The relationship between environmental variation and induction of heat shock proteins (Hsps) has been much documented under experimental conditions. However, very little is known about such induction in natural populations acclimatised to prevailing environmental conditions. Furthermore, while induction of stress proteins has been well documented in response to environmental contaminants and thermal stressors, little is known about whether factors, such as extreme salinity, are also potential inductors. The black-chinned tilapia Sarotherodon melanotheron is unusual for its ability to colonise estuarine environments in West Africa that are characterised by extremely high salinities. The relationships between mRNA levels of the 70 kDa heat shock protein (Hsp70) and Na+, K+-ATPase1α (Naka) in the gills, environmental salinity, and a life-history trait (condition factor) were investigated in wild populations of this species sampled from three locations in the Saloum estuary, at salinities ranging from 40 to 100 psu.

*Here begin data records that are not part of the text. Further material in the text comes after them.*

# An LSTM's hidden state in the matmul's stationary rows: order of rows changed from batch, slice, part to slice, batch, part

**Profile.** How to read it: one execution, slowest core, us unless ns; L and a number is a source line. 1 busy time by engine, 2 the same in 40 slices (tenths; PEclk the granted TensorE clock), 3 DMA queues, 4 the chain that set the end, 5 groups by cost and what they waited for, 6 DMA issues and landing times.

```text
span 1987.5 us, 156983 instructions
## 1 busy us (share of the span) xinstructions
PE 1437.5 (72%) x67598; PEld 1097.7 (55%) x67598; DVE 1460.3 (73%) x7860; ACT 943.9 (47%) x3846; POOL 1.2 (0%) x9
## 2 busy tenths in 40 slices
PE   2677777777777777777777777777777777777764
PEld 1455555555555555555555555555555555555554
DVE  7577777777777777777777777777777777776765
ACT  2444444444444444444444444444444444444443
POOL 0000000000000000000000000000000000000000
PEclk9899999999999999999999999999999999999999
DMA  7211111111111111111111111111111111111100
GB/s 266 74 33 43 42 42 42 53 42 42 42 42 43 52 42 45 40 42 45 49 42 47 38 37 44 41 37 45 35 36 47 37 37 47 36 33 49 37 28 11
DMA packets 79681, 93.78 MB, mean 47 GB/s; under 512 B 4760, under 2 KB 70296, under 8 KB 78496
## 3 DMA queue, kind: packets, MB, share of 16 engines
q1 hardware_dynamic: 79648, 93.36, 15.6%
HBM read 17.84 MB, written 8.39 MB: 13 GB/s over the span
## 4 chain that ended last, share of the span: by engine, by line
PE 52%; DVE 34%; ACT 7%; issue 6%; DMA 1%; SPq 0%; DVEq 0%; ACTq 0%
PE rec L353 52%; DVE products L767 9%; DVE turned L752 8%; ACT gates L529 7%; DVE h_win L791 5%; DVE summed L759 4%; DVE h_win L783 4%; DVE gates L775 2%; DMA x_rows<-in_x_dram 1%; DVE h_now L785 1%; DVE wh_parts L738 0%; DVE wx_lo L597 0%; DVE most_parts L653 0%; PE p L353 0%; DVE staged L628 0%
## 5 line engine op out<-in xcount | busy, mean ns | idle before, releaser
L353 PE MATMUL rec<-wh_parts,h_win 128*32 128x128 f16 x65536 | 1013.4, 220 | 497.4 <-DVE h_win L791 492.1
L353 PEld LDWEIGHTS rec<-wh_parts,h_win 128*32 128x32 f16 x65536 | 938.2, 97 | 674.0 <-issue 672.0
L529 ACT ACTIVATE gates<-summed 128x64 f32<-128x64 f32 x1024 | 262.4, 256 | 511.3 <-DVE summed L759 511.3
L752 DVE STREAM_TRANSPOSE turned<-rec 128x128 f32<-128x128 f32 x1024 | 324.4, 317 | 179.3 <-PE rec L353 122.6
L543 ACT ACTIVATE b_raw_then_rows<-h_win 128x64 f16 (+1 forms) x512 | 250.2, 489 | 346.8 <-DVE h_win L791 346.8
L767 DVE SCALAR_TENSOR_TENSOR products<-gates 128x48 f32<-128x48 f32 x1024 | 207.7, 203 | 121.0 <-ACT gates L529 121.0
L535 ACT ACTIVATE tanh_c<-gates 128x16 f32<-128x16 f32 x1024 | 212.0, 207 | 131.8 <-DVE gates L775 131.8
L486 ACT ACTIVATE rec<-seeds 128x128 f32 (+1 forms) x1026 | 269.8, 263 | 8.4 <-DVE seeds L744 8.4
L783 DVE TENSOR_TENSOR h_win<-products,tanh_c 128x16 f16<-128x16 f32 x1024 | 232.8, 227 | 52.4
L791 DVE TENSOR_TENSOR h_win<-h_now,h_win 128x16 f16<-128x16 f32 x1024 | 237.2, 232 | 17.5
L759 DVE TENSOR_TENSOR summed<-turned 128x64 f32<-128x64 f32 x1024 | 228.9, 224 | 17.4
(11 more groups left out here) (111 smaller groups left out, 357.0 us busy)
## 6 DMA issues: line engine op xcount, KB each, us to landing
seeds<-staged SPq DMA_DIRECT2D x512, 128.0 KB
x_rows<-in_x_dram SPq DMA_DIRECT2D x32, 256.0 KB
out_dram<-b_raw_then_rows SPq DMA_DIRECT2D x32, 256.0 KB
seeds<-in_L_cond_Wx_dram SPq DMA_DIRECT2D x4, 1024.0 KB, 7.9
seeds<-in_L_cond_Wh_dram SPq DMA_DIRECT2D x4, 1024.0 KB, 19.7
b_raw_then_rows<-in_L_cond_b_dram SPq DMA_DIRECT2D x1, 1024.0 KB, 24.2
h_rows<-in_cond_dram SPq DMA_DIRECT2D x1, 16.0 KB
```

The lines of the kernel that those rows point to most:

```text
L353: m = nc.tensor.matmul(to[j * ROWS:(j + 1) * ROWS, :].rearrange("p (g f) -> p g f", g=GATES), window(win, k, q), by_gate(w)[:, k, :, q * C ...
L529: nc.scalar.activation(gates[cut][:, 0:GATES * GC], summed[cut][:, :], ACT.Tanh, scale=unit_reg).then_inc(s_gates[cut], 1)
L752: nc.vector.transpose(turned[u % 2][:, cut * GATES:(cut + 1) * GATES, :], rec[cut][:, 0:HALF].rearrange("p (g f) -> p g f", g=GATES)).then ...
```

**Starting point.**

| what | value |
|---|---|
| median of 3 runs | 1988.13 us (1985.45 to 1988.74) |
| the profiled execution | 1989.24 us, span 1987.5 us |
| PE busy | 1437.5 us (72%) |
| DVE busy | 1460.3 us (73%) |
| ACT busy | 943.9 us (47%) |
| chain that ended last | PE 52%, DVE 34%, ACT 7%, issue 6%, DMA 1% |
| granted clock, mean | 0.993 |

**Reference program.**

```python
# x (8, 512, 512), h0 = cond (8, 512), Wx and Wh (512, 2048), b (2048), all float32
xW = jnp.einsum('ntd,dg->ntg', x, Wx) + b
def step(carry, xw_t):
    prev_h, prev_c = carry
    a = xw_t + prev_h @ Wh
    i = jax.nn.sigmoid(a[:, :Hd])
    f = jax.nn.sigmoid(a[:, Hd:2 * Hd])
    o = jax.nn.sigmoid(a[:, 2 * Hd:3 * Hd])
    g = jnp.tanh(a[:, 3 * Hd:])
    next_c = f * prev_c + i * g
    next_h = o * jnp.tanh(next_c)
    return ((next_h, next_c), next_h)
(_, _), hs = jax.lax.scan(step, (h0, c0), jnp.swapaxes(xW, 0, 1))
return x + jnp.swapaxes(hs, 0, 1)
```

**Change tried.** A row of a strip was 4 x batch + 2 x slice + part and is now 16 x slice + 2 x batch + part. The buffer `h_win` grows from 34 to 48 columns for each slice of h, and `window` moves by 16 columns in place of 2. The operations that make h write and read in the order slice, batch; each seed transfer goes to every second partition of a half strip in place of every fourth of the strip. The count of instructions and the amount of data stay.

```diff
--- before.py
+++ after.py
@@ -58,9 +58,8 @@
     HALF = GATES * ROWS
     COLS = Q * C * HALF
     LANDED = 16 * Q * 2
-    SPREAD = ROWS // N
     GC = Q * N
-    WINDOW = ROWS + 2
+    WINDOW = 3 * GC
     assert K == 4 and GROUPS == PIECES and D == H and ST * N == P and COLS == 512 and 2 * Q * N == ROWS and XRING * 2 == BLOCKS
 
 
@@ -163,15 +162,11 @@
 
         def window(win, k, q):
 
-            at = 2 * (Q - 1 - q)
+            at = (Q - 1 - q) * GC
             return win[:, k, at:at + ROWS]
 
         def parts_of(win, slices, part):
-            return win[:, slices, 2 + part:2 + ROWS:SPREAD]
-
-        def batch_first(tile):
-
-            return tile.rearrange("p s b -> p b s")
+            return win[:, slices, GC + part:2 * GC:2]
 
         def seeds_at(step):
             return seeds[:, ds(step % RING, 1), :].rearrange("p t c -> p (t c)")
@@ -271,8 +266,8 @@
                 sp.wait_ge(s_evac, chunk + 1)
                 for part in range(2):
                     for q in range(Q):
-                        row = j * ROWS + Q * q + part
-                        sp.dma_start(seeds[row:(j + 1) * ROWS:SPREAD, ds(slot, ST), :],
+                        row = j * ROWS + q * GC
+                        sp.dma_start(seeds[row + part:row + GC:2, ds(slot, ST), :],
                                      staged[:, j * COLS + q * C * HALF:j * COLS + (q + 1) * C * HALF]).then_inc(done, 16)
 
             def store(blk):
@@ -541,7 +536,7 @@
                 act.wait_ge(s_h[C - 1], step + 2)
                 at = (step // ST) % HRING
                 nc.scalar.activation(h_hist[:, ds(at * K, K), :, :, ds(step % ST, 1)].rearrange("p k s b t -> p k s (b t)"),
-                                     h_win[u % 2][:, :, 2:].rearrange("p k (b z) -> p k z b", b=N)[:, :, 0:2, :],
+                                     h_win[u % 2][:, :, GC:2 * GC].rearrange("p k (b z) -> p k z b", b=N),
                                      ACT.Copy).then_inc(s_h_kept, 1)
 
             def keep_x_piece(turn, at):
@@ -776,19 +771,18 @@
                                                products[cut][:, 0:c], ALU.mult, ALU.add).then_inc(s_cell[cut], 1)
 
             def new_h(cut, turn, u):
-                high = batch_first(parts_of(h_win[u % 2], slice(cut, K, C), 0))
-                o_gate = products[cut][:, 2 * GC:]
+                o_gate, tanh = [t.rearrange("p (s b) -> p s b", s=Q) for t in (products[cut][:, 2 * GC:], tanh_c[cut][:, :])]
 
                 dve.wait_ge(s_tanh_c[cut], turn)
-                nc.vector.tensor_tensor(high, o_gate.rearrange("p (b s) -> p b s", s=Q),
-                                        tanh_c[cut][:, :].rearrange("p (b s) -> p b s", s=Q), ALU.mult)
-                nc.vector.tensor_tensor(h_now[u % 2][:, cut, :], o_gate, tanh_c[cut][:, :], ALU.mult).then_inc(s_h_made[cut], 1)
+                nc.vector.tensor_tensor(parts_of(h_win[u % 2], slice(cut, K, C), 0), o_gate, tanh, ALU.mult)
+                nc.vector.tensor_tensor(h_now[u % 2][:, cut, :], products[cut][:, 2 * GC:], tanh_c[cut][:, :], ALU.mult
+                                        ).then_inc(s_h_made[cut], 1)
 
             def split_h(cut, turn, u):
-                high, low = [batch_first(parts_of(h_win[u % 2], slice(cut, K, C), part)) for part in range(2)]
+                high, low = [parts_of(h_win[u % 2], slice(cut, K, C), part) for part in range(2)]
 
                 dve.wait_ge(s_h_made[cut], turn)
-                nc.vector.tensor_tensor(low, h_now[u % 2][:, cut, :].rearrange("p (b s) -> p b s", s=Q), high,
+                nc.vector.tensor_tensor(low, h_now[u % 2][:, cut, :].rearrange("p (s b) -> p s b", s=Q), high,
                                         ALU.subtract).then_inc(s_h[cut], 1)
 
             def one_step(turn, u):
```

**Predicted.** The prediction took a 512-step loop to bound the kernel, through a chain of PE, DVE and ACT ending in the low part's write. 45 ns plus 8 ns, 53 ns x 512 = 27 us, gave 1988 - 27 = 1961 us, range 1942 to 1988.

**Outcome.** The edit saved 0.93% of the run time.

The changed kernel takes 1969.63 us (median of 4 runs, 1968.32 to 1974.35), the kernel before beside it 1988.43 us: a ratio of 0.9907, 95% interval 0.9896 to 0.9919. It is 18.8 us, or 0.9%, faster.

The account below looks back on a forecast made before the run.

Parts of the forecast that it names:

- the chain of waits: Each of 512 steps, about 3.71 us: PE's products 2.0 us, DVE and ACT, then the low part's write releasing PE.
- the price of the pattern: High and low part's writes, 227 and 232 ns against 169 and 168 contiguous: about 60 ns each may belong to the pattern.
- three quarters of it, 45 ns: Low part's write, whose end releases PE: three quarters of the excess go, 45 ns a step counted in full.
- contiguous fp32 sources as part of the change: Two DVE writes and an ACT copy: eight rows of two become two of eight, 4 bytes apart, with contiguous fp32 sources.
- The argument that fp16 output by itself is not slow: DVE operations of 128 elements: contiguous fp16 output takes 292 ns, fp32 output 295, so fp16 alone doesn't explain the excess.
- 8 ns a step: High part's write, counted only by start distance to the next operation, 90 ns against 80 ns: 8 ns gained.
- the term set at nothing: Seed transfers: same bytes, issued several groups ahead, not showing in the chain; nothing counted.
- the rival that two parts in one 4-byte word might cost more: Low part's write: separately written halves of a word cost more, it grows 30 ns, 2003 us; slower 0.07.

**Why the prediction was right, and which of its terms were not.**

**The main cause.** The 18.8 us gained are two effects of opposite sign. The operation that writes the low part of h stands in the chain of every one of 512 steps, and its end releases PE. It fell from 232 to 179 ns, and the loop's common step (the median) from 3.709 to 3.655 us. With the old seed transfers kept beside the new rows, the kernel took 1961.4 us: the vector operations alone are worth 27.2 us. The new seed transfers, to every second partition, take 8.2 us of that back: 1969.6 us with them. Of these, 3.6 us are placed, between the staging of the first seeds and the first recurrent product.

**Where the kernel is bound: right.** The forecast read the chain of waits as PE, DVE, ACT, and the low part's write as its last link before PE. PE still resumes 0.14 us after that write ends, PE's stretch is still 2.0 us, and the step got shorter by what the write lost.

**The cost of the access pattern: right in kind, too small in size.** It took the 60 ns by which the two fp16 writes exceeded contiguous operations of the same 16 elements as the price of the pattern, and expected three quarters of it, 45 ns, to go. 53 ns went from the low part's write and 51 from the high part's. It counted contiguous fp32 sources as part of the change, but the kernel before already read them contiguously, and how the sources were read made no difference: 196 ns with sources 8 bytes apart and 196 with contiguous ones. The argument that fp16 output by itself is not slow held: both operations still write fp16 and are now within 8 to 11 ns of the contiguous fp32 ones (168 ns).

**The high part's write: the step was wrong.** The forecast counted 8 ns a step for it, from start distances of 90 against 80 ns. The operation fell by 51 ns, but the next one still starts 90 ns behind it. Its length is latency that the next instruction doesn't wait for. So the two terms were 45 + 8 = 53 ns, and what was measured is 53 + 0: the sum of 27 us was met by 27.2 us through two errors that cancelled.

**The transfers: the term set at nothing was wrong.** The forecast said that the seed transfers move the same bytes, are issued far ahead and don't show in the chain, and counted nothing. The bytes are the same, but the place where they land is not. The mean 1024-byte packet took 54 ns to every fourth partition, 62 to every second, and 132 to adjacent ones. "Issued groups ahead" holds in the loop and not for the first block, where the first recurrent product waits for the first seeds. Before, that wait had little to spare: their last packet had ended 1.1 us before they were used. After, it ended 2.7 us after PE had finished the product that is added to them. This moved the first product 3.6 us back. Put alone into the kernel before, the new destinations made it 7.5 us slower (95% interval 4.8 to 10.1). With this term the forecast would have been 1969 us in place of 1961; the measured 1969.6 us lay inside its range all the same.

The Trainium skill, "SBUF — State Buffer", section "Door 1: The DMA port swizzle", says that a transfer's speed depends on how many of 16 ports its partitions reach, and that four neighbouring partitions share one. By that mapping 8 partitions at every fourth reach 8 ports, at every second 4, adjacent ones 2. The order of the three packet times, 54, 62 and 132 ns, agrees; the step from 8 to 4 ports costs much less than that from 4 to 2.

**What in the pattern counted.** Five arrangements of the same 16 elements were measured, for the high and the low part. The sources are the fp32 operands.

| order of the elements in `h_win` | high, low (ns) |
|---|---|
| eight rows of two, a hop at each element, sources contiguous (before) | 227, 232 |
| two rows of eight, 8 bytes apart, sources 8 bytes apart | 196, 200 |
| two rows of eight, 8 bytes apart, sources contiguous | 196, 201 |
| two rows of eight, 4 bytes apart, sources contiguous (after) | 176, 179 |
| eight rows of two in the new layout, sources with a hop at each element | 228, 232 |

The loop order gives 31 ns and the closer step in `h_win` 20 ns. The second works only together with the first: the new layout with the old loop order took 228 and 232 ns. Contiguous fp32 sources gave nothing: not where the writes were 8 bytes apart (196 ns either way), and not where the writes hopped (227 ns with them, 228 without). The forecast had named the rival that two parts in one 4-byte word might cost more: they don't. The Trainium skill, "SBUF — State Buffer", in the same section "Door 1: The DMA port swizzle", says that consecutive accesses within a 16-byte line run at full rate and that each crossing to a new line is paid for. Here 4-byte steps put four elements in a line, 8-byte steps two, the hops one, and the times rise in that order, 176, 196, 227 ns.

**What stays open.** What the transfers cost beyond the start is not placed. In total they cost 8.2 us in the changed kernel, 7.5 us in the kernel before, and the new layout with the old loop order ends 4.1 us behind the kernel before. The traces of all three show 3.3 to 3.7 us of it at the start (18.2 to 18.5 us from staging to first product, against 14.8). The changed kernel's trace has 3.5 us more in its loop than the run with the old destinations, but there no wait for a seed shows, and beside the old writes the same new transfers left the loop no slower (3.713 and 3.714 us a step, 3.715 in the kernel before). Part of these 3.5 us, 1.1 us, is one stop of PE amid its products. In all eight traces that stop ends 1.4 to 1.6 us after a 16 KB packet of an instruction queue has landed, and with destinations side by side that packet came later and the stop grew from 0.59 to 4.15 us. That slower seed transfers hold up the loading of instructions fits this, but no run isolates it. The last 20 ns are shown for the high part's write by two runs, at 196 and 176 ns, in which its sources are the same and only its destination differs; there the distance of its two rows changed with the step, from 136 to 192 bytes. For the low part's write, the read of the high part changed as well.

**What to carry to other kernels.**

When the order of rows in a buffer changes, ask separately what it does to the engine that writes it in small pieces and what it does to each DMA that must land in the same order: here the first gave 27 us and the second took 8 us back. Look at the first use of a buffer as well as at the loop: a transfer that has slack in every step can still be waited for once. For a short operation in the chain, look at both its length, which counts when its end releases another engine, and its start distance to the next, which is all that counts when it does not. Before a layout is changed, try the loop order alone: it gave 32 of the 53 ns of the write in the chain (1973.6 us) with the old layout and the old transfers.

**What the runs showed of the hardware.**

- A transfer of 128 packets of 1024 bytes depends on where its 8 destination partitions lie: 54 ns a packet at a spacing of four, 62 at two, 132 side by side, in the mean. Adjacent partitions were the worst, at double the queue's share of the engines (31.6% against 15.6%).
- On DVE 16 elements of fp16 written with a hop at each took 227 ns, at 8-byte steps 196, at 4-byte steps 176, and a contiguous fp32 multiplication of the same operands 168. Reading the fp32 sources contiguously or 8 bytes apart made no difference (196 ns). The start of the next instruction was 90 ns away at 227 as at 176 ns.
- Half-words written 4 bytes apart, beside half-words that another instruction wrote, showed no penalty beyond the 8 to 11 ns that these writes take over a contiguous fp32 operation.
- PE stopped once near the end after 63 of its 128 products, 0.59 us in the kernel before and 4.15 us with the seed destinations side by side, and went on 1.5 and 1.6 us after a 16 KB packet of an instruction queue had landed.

The highest Hsp70 and Naka mRNA levels, and the poorest condition factors were recorded in the most saline sampling site (100 psu). The Hsp70 and Naka mRNA were correlated amongst themselves and showed a direct positive correlation with environmental salinity, and a negative correlation with fish condition factor. Thus, the Hsp70 is constitutively overexpressed by S. melanotheron acclimatised to extreme hypersalinity.


These results indicate that, although S. melanotheron can colonise extremely saline environments, the overexpression of Hsp70 combined with the higher Naka mRNA expression reveals that this represents a chronic stress. The induction of Hsp70 was, therefore, a biomarker of chronic hyper-osmotic stress which presumably can be linked to the impaired growth performance and precocious reproduction that have been demonstrated in the populations at the extremely saline sites.